In pensione a 67 anni dal 2019, o in alternativa con 43 anni e 3 mesi di contributi per gli uomini e con 42 anni e 3 mesi per le donne. Dal 1° gennaio 2019, infatti, il pensionamento si allontana di 5 mesi, ma non finisce qui: in base ai nuovi adeguamenti alla speranza di vita media, difatti, ogni due anni i requisiti aumenteranno di 3 mesi, a meno che gli incrementi della speranza di vita riscontrati dall’Istat non si discostino da quelli previsti.

Aumentano di 5 mesi, e continueranno ad aumentare di 3 mesi ogni biennio, anche i requisiti per accedere alla pensione anticipata contributiva, alla pensione anticipata precoci, alla pensione di vecchiaia e anzianità in totalizzazione ed a tutti i trattamenti soggetti agli adeguamenti alla speranza di vita.

Considerando che i trattamenti pensionistici che si possono ottenere sono di diverso tipo, e che i requisiti possono cambiare a seconda della situazione personale (lavoratore che ha iniziato a versare i contributi dopo il 1995, invalido, addetto ai lavori usuranti o ai turni notturni…), come si fa a sapere quanto manca alla pensione?

Cerchiamo di capire, con la nostra guida, in base ai futuri requisiti previsti per le principali categorie di lavoratori, quando si ha diritto alla pensione.

Quanto manca alla pensione di vecchiaia?

Per ottenere la pensione di vecchiaia è necessario possedere un determinato requisito anagrafico, detto età pensionabile, assieme ad almeno 20 anni di contributi (15 anni per chi rientra nella Deroga Amato o nell’Opzione Contributiva Dini); l’assegno di pensione, inoltre, non deve risultare inferiore a 1,5 volte l’assegno sociale (cioè a 679,50 euro per l’anno 2018) se si rientra tra coloro che sono assoggettati al calcolo integralmente contributivo della prestazione (rientrano nella categoria degli assoggettati al calcolo esclusivamente contributivo coloro che non possiedono contributi accreditati prima del 1996)..

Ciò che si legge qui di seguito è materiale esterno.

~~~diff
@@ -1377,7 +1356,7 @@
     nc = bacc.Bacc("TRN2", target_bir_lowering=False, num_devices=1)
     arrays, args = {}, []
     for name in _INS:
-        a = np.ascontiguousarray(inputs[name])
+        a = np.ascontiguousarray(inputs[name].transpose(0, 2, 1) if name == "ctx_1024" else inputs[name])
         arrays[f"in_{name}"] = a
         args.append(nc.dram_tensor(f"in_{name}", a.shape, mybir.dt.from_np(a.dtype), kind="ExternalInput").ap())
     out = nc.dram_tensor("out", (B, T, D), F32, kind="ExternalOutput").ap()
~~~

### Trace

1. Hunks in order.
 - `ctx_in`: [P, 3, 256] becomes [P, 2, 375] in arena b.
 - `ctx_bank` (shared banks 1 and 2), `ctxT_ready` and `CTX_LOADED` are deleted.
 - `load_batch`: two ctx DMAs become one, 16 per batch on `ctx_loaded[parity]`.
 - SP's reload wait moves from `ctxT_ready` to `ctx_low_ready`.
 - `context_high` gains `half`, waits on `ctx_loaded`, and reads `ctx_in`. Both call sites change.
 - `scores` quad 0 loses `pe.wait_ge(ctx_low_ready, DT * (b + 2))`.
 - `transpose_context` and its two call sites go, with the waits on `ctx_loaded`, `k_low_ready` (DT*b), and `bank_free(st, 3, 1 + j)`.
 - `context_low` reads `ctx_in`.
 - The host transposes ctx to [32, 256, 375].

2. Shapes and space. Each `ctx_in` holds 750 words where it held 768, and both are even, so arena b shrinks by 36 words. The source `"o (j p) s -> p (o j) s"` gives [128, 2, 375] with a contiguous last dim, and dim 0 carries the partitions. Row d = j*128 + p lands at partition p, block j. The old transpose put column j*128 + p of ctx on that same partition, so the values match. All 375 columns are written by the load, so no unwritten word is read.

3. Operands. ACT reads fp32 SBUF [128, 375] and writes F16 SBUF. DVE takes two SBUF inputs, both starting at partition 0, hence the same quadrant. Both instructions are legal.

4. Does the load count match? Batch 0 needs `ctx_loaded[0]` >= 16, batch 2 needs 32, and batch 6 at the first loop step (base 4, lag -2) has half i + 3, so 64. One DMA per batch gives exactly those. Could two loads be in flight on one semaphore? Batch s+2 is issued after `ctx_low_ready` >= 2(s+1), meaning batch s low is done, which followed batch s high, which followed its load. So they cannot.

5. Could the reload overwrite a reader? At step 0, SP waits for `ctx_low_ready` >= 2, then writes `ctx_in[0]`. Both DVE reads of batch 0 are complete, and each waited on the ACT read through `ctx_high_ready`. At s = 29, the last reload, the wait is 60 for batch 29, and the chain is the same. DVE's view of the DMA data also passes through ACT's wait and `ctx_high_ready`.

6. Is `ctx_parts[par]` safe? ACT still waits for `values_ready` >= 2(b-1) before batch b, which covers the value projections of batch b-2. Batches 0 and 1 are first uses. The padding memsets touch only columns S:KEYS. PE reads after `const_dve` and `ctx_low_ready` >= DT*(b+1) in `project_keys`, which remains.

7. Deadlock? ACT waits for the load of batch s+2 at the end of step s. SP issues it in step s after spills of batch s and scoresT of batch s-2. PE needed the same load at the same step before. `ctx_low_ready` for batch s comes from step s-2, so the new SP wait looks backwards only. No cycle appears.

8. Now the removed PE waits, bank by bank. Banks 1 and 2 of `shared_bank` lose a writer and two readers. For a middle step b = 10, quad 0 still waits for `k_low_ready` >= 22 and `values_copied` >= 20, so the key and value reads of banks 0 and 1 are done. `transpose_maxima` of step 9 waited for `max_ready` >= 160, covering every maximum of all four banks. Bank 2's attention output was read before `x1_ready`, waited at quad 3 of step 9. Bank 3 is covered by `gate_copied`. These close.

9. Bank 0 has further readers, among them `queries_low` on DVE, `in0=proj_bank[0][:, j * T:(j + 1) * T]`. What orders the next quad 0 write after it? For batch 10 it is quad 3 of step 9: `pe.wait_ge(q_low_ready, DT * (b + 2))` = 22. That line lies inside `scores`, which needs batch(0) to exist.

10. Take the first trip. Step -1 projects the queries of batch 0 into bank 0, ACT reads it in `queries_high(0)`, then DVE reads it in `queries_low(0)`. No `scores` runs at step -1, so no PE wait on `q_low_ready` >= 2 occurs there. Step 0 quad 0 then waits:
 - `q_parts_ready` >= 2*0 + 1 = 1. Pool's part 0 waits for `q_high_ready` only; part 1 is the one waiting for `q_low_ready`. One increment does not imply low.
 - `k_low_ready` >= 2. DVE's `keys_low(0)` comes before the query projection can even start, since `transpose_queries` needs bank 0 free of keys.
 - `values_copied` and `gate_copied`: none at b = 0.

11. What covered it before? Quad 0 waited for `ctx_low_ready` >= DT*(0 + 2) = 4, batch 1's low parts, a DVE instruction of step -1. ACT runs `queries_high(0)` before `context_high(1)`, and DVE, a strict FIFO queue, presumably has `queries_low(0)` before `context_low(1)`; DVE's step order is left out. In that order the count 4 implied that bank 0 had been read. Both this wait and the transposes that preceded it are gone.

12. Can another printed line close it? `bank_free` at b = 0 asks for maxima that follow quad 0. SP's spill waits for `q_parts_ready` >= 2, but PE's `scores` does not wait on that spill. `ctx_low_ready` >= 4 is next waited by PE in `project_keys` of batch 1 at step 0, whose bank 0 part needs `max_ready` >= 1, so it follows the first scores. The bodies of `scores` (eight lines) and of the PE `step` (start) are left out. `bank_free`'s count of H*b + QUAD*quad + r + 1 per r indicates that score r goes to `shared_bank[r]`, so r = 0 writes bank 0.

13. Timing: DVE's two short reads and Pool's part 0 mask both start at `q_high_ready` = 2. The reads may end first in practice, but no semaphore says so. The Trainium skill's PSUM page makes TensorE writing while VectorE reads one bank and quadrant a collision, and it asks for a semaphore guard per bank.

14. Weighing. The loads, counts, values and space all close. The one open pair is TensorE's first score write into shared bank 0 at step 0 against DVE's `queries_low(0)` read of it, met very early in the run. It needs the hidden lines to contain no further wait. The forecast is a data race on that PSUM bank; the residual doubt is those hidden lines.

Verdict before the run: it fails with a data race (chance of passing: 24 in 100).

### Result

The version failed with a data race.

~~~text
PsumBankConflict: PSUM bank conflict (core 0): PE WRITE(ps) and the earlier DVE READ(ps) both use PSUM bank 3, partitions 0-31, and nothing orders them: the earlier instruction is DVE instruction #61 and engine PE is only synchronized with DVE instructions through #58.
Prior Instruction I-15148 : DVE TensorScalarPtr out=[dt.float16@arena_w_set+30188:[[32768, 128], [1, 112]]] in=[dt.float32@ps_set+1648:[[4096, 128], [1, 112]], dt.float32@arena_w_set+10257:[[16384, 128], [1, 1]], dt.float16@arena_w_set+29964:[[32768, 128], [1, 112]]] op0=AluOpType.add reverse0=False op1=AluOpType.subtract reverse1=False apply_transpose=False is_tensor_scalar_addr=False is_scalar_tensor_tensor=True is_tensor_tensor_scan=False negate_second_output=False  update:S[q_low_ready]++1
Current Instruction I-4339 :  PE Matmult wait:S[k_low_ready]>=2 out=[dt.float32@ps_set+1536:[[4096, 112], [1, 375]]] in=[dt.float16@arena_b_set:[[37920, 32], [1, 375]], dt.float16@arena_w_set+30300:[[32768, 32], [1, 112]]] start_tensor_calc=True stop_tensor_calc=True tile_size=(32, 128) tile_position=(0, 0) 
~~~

Vediamo, di seguito, qual è l’età pensionabile per la pensione di vecchiaia ordinaria:

  • 2018: l’età pensionabile è pari a 66 anni e 7 mesi per tutti;
  • 2019: in base agli incrementi della speranza di vita effettivamente registrati, il requisito è elevato a 67 anni per tutti;
  • 2020: 67 anni;
  • 2021: 67 anni e 3 mesi;
  • 2022: 67 e 3 mesi;
  • 2023: 67 e 6 mesi;
  • 2024: 67 e 6mesi;
  • 2025: 67 e 9 mesi;
  • 2026: 67 e 9 mesi;
  • 2027: 68 anni;
  • 2028: 68 anni;
  • 2029: 68 e 3 mesi;
  • 2030: 68 e 3 mesi.

I requisiti, successivamente a tale data, aumenteranno sempre di 3 mesi ogni biennio, ma potrebbero variare nel caso in cui si rilevino incrementi o decrementi della speranza di vita diversi da quelli previsti originariamente.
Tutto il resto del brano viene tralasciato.